EXERCISE REQUIREMENTS:
The lines of the records that include "output" should all be copied.

━━━━━━━━━━━━━━━━

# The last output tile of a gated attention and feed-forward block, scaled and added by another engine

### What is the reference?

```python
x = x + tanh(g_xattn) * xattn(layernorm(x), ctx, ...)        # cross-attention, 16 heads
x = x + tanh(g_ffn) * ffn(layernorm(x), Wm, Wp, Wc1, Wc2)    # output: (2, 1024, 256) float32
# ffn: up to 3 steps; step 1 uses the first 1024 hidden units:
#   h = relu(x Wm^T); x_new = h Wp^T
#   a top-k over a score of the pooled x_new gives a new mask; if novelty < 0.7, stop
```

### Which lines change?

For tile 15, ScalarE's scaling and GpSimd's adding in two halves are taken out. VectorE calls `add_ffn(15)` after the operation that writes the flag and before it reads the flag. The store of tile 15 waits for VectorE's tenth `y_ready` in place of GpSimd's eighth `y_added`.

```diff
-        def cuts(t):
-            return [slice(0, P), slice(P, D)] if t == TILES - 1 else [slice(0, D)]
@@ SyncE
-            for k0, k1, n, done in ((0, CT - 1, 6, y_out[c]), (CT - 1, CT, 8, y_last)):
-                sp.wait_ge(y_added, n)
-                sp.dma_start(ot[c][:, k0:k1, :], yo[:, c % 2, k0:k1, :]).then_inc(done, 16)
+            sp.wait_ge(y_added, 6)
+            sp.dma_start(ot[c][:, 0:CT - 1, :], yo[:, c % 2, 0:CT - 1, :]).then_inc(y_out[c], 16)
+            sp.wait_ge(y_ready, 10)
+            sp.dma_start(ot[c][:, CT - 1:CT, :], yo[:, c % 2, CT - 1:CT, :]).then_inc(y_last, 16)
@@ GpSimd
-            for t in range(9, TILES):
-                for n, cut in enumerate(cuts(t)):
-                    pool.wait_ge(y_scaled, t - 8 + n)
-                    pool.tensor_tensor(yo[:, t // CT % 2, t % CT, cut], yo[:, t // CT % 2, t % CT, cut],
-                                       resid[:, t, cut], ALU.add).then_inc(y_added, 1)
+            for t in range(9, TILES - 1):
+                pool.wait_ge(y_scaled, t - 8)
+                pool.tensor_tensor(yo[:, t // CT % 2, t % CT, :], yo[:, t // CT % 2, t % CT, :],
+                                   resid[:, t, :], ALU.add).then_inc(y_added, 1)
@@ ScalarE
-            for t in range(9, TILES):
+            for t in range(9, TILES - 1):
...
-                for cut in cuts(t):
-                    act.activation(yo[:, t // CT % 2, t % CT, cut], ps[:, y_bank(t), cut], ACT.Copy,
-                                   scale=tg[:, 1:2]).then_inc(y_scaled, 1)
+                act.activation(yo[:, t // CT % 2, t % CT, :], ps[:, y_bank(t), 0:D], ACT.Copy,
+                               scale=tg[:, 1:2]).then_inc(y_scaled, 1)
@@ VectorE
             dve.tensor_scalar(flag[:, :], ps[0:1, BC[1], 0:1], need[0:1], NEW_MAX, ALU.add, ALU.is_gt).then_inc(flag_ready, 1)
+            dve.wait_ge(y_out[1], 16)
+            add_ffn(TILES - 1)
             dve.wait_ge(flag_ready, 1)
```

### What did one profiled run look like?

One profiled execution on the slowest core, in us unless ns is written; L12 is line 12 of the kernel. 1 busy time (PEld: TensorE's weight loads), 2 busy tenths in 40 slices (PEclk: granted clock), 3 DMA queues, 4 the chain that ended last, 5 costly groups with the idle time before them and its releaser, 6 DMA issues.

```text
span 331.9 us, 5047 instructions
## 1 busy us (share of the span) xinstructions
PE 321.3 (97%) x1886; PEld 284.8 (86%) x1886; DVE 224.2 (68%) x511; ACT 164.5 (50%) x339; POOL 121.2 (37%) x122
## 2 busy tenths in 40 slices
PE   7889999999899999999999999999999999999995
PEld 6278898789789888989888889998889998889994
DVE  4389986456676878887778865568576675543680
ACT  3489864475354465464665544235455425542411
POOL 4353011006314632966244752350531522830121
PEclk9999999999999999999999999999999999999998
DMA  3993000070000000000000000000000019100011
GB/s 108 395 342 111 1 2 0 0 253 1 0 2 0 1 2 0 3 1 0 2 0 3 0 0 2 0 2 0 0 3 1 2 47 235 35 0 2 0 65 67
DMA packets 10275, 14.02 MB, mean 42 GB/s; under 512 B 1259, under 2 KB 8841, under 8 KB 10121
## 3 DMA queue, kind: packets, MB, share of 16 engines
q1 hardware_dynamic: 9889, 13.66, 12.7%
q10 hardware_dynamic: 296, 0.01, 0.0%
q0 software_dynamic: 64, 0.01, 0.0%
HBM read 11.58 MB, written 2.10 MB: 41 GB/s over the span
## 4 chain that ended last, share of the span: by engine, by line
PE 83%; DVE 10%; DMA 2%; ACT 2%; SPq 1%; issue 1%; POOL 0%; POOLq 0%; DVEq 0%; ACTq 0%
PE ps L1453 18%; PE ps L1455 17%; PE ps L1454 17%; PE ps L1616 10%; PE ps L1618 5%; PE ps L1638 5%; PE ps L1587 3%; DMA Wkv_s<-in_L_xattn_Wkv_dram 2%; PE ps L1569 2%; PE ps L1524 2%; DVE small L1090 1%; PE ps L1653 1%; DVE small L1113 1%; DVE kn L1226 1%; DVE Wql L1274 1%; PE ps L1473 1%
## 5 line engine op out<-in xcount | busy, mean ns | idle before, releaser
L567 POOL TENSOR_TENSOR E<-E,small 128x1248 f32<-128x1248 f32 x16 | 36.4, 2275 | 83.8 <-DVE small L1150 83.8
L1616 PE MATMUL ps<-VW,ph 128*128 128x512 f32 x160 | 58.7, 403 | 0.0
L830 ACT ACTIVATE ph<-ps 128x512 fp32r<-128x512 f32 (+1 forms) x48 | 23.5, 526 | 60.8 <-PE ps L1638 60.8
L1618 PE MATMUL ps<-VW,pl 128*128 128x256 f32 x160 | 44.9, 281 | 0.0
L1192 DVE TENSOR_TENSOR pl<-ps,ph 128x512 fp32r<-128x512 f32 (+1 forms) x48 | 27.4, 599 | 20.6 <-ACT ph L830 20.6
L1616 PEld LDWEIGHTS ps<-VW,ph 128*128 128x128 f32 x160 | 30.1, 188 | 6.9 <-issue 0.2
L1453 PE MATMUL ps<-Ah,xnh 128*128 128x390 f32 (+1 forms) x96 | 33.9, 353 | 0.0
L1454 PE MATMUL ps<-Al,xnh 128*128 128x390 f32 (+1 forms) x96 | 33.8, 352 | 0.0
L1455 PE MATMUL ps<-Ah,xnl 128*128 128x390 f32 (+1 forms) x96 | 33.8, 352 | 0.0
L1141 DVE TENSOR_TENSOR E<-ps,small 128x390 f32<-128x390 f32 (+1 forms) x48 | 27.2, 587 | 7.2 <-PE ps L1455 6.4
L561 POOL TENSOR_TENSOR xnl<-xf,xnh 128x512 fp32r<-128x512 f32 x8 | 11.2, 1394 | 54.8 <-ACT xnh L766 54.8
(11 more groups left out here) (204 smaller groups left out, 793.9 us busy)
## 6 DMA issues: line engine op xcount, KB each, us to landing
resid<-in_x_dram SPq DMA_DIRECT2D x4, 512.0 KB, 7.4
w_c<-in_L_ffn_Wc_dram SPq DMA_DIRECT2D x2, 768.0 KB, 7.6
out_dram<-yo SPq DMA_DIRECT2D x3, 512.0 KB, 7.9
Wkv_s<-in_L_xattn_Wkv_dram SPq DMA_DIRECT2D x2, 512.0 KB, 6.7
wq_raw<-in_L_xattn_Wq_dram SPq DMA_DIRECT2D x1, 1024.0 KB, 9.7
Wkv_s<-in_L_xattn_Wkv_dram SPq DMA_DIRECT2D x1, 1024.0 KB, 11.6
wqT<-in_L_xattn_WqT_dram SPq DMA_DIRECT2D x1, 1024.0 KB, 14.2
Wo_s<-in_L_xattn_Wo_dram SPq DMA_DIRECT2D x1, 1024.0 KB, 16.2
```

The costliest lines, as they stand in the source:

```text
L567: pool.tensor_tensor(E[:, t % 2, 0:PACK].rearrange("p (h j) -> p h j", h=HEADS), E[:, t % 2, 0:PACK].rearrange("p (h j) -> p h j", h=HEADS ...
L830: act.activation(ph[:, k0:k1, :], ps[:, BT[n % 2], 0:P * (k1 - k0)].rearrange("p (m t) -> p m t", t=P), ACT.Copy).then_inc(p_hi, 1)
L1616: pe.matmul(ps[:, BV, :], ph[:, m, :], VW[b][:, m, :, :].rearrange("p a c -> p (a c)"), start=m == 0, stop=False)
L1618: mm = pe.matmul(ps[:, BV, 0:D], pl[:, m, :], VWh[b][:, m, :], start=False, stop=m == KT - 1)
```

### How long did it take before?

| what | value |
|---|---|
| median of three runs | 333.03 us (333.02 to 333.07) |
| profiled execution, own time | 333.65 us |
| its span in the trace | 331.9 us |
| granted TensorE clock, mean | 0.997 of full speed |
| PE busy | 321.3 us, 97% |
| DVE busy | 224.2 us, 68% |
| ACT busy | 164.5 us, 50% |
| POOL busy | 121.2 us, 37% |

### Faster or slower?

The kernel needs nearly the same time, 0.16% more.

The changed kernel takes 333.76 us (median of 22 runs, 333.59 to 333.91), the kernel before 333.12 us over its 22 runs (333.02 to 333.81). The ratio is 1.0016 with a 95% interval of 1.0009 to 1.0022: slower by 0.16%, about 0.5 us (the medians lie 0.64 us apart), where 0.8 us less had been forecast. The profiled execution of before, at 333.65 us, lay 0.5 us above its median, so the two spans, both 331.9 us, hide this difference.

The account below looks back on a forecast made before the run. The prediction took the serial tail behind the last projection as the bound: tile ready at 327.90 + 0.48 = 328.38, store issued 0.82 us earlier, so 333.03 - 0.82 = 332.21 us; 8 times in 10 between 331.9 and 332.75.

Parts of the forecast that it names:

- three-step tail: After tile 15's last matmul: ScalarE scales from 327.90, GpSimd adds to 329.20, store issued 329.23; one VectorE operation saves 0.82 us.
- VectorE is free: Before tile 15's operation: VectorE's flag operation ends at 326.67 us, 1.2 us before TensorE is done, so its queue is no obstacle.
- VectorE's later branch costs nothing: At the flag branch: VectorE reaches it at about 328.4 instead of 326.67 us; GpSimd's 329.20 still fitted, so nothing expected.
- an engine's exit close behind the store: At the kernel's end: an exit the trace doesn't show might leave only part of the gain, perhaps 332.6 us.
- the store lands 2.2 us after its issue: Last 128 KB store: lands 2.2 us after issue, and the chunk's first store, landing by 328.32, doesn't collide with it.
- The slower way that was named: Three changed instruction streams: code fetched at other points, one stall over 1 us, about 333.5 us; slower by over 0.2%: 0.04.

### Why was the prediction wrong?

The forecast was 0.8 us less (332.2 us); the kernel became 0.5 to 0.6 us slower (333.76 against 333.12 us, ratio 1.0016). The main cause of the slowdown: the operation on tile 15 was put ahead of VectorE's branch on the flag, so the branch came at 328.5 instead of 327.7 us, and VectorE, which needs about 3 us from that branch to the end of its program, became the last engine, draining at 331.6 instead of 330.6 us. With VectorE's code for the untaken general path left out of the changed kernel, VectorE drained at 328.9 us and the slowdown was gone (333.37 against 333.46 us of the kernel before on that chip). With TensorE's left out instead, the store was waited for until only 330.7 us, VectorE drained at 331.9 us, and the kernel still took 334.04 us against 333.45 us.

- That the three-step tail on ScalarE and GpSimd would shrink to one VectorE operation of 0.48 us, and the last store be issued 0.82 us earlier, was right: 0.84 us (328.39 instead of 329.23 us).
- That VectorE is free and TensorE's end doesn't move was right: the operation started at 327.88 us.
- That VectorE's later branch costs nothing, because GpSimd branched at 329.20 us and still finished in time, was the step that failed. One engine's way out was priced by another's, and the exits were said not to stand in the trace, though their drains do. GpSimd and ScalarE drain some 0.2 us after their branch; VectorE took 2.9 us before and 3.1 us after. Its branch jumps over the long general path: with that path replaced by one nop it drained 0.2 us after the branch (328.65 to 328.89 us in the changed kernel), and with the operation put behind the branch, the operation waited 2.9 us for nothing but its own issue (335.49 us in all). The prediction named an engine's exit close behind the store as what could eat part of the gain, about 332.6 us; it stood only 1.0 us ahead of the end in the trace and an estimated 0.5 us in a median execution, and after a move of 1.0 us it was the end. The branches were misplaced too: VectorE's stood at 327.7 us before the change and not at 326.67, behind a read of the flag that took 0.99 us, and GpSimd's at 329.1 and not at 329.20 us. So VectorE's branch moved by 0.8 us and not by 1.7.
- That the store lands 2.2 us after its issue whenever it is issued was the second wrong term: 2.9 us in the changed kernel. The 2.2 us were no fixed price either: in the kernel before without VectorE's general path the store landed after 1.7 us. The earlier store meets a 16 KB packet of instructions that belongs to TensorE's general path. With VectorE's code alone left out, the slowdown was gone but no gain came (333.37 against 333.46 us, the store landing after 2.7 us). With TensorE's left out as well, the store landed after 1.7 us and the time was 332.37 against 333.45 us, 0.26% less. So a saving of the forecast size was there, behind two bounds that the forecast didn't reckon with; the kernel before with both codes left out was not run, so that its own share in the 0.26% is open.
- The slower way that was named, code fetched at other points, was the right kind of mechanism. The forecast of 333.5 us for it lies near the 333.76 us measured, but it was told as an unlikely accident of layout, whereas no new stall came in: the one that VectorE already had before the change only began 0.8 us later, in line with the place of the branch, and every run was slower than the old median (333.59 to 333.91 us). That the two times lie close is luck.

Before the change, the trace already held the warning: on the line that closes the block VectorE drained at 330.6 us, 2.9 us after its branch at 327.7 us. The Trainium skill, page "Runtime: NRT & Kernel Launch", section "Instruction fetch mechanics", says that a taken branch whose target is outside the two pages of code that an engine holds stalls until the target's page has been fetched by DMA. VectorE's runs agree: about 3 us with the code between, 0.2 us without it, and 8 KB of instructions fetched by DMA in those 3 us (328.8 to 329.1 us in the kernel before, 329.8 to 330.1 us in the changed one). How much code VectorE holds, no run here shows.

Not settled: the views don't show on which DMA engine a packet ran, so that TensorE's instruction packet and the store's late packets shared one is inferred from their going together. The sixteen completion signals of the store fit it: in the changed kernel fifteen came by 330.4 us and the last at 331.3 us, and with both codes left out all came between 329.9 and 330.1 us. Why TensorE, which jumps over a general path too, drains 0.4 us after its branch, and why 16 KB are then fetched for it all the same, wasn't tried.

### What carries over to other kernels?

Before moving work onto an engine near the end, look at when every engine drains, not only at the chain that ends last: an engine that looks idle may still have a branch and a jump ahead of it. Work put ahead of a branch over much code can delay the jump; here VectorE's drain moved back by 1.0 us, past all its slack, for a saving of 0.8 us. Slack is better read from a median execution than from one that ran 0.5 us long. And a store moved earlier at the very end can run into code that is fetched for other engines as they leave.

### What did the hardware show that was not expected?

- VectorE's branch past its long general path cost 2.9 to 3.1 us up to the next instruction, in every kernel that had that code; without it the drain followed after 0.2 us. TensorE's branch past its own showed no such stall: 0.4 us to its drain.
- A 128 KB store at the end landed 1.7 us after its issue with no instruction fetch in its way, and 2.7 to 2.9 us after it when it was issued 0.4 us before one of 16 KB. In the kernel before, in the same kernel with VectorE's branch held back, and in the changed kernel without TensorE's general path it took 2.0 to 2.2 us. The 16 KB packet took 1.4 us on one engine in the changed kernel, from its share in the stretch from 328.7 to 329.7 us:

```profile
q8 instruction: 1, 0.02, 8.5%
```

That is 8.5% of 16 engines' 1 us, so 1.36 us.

━━━━━━━━━━━━━━━━

YOUR SOLUTION:
# The last output tile of a gated attention and feed-forward block, scaled and added by another engine
x = x + tanh(g_ffn) * ffn(layernorm(x), Wm, Wp, Wc1, Wc2)    # output: (2, 1024, 256) float32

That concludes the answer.